Non ! La liberté d’expression, elle vaut aussi pour les cons – parce que si on commence à déterminer qui a le droit à la liberté d’expression, il n’y a que les proches du régime en place qui l’auront.

Pour en revenir à la polémique qui nous occupe, je ne dis évidemment pas que le confrère qui a dessiné dans The New York Times est con, mais qu’il faut souffrir de ne pas apprécier un dessin sans les interdire tous et sans mettre tous les dessinateurs au ban. 

On peut dire calmement son désaccord avec un dessin, comme avec n’importe quelle opinion.
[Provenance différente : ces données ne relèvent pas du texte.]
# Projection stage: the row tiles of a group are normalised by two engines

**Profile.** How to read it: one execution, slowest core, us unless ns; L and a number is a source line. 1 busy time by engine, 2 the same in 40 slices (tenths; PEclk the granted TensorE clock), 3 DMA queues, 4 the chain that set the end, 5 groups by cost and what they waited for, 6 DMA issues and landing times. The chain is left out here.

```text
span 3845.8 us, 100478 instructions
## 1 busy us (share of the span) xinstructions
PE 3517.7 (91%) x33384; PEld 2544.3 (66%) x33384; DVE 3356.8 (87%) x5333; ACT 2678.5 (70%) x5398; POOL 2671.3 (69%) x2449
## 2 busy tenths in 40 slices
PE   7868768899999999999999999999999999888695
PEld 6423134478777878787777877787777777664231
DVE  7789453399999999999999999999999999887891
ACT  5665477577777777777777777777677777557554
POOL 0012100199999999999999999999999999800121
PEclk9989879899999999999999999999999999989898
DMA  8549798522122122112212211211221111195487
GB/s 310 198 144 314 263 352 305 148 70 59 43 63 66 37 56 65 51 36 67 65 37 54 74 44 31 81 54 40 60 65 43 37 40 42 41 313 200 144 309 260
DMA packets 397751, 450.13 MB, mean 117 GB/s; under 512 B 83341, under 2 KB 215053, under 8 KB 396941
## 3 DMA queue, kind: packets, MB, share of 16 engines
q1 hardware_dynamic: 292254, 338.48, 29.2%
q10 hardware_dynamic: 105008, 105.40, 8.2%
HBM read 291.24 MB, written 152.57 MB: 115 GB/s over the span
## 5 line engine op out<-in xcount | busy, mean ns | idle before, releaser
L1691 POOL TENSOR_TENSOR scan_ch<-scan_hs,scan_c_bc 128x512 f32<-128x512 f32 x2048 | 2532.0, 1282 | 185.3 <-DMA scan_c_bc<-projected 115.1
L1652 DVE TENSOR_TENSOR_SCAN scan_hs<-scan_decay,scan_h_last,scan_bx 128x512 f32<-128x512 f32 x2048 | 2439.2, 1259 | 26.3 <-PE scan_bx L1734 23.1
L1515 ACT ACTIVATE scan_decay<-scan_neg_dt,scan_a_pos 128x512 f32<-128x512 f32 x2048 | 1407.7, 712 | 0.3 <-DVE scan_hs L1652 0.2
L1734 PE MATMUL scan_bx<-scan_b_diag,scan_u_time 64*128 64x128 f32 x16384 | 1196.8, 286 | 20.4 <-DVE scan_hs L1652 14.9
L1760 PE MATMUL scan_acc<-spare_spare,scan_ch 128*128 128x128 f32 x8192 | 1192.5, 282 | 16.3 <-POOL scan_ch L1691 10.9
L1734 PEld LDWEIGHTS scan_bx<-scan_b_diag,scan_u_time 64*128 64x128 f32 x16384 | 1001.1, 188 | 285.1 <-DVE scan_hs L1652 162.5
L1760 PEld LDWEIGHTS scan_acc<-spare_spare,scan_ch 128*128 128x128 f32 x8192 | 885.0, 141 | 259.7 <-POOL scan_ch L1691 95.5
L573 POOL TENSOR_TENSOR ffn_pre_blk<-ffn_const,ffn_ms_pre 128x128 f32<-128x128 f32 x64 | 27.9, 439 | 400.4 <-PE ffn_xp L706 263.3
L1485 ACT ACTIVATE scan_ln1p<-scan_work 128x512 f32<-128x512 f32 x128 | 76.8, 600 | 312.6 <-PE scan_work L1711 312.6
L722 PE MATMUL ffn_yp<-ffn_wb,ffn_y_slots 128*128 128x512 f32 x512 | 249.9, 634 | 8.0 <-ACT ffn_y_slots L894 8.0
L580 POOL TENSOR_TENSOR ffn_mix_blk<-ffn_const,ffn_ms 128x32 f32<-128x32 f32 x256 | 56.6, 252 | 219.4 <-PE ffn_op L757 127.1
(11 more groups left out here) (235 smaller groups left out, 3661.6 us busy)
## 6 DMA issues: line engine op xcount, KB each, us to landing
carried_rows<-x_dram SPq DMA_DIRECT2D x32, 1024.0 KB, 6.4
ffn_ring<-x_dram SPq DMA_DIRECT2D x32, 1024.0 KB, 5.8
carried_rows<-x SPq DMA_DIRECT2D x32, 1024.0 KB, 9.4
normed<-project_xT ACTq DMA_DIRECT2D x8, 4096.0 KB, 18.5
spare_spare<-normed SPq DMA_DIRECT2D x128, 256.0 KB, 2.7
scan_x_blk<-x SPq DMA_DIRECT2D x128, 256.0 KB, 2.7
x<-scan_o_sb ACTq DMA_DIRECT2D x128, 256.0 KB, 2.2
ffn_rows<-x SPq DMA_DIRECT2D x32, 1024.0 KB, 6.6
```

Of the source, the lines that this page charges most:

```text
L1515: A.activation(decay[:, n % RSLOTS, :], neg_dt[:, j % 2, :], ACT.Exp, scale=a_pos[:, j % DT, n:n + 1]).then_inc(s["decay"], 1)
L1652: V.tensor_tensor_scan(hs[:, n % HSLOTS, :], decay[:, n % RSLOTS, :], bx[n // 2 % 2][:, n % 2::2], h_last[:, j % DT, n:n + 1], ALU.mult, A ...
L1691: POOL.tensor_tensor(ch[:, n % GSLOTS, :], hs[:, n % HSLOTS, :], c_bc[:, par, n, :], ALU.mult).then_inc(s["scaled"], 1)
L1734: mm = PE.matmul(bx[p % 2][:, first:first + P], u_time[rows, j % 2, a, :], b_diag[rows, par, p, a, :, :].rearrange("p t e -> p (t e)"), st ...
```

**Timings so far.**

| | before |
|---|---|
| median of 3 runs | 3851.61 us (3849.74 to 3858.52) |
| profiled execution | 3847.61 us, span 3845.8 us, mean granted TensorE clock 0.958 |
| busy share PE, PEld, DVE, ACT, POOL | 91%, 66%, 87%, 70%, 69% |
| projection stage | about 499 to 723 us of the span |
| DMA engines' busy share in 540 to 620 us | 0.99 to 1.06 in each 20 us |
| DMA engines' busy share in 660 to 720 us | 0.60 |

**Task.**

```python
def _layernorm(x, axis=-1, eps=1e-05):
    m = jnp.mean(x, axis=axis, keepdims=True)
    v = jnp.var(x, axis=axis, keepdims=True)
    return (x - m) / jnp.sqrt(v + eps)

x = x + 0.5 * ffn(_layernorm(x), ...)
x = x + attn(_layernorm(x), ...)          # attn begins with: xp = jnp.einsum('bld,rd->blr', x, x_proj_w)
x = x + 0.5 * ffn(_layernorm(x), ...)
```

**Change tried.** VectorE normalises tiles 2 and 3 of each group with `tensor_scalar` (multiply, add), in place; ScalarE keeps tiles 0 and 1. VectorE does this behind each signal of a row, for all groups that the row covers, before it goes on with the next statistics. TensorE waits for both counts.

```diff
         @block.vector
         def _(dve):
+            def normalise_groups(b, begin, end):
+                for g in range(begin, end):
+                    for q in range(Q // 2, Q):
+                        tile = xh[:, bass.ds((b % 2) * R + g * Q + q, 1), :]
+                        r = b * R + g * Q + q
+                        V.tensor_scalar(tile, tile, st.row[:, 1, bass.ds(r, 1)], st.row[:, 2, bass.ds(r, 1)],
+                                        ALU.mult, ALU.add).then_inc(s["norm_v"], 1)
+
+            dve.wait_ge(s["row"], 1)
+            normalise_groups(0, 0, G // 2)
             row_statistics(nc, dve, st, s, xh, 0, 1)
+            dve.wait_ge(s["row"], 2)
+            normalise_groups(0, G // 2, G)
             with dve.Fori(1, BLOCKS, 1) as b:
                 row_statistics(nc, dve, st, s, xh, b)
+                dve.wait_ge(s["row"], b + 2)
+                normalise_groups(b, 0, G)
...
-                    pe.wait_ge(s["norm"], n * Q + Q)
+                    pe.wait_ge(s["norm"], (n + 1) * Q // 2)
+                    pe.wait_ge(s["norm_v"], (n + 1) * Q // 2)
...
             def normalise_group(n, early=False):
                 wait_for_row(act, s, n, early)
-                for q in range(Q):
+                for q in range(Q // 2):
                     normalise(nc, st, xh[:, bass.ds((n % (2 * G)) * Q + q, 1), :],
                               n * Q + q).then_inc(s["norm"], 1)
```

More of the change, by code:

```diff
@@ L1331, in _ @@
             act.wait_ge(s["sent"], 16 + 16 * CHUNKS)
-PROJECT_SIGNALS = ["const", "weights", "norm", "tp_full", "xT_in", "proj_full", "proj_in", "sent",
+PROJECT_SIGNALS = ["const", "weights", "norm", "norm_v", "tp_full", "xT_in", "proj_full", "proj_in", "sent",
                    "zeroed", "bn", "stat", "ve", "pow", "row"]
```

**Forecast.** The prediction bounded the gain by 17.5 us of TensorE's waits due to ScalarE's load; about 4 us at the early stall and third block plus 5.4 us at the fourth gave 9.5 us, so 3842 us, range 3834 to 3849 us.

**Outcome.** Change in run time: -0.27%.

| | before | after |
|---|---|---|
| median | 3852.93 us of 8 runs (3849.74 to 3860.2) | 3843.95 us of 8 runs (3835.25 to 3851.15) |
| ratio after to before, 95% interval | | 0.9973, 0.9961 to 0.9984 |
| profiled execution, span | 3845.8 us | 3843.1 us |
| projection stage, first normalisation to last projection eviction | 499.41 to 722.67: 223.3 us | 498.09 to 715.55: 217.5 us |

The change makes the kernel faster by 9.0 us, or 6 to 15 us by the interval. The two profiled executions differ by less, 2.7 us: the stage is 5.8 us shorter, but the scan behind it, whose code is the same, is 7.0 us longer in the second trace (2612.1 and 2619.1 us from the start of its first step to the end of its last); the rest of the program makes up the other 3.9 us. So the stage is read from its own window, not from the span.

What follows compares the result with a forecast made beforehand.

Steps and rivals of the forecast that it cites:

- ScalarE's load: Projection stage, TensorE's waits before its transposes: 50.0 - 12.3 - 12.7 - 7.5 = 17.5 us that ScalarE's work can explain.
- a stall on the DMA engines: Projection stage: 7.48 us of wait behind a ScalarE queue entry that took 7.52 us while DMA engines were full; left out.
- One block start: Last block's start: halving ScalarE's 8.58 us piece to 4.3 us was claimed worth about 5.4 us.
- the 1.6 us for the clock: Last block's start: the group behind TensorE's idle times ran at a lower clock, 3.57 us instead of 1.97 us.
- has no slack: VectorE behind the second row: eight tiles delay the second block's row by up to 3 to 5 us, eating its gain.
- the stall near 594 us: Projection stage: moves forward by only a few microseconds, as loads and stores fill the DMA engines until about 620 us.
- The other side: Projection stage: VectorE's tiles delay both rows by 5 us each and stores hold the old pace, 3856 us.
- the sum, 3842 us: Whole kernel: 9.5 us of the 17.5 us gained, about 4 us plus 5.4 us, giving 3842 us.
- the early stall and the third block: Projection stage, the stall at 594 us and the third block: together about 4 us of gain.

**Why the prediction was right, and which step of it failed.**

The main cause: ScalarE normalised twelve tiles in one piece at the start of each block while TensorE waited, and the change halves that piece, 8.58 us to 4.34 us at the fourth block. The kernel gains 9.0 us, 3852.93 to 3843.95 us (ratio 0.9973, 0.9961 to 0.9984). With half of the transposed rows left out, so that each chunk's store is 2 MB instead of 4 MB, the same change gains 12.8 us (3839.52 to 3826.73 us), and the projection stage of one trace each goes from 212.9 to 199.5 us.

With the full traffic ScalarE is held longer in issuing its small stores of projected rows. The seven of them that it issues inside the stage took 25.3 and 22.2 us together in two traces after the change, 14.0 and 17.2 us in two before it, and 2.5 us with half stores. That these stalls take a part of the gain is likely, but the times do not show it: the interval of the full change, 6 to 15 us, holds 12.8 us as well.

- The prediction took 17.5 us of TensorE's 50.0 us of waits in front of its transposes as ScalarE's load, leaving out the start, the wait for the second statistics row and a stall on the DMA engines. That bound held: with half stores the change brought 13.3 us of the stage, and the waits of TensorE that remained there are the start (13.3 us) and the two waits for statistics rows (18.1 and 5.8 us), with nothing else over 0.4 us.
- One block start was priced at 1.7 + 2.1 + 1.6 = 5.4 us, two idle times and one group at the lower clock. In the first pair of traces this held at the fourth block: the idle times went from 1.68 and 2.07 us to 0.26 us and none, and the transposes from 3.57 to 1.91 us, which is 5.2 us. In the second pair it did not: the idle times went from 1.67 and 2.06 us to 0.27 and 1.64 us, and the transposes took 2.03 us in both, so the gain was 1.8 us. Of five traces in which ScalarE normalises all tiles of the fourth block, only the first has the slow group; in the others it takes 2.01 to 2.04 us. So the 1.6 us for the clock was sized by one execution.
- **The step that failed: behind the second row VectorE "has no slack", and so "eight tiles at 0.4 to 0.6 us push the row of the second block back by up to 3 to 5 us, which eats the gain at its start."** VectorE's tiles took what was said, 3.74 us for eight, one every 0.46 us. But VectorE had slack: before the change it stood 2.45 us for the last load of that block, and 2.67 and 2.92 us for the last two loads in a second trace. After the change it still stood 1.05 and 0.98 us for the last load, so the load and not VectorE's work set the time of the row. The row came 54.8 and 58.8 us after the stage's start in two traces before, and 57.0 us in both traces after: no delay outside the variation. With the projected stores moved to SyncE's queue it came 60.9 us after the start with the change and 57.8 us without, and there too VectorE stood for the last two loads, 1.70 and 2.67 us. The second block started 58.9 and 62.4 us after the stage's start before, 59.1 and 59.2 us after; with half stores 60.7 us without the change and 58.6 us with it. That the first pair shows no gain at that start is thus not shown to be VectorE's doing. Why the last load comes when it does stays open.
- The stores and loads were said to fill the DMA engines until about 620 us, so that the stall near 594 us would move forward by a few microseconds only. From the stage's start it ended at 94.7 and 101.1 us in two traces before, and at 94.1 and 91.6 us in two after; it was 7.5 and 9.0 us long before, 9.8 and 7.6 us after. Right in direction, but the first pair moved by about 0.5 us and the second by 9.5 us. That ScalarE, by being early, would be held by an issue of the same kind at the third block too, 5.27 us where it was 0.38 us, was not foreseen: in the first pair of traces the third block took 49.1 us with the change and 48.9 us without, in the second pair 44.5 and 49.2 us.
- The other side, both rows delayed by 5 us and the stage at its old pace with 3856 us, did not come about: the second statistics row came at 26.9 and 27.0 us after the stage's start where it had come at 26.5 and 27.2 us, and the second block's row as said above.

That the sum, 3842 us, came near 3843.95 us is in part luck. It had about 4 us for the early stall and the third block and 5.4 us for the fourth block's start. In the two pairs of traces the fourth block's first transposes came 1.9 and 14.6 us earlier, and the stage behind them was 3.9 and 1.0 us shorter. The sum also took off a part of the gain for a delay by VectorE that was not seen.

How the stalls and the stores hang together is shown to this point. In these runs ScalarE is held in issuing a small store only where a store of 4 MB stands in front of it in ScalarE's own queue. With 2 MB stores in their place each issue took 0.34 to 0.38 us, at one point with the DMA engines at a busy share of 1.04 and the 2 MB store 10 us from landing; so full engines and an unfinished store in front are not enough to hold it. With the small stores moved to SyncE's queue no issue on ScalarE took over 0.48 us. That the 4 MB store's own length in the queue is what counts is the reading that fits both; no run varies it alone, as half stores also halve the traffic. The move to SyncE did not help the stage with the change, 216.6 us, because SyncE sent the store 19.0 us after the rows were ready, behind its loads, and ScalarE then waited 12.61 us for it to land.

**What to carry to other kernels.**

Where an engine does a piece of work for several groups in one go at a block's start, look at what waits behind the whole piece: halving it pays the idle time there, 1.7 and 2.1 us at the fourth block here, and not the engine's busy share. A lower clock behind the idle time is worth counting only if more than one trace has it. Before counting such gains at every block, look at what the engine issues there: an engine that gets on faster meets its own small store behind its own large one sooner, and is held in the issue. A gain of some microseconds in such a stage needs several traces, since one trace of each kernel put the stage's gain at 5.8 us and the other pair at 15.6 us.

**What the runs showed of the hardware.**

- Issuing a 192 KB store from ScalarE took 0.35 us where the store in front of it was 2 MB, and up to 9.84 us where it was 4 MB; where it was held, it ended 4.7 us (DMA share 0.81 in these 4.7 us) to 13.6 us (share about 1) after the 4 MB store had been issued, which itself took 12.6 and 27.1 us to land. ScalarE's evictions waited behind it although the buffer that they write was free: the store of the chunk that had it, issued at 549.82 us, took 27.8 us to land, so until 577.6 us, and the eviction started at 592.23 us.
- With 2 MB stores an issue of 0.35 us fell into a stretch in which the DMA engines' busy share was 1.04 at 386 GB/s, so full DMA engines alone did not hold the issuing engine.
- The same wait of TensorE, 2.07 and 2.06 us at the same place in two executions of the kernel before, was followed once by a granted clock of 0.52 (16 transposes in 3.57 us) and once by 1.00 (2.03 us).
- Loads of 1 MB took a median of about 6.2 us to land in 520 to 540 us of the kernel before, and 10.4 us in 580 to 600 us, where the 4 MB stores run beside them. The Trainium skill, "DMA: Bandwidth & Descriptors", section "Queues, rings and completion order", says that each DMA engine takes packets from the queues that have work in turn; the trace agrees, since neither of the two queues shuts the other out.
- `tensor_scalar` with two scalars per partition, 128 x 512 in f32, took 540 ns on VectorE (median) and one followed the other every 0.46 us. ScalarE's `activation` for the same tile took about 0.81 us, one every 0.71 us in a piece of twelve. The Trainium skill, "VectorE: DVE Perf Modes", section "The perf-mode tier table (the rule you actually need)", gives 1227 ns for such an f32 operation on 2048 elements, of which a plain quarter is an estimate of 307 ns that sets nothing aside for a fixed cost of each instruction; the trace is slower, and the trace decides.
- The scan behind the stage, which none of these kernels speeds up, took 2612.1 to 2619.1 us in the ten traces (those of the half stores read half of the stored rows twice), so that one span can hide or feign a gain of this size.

Et s’il va trop loin, parce qu’il est vraiment raciste ou antisémite par exemple, il tombe alors sous le coup des lois en vigueur.

Votre métier est menacé ?

Oui, je crois que mon métier est menacé et qu’il pourrait même disparaître. Et je ne suis pas le seul à le penser. 

Quelles sont les deux fonctions d’un dessinateur dans un journal généraliste ? 

Un peu distraire, il ne faut pas en avoir honte. Et un peu éditorialiser. 

Les deux sont menacés. Les dessins d’humour sont en train de disparaître des journaux. 

Ça coûte de l’argent et on peut s’en passer. Et les dessinateurs éditorialistes sont sous pression. 

Tant qu’à prendre des risques sur le conflit israélo-palestinien, on se dit : autant laisser ça à un éditorialiste responsable, qui est plus sûr que le dessinateur de service. 

Et en même temps, il y a une vraie demande de la part du public : je vous ai cité le nombre de fans sur ma page Facebook.

Une mesure comme celle prise par The New York Times est-elle imaginable chez nous aussi, ou ça vous étonnerait quand même ?

Non, ça ne m’étonnerait pas. Pas par censure mais par lassitude face aux réactions trop nombreuses qui arrivent.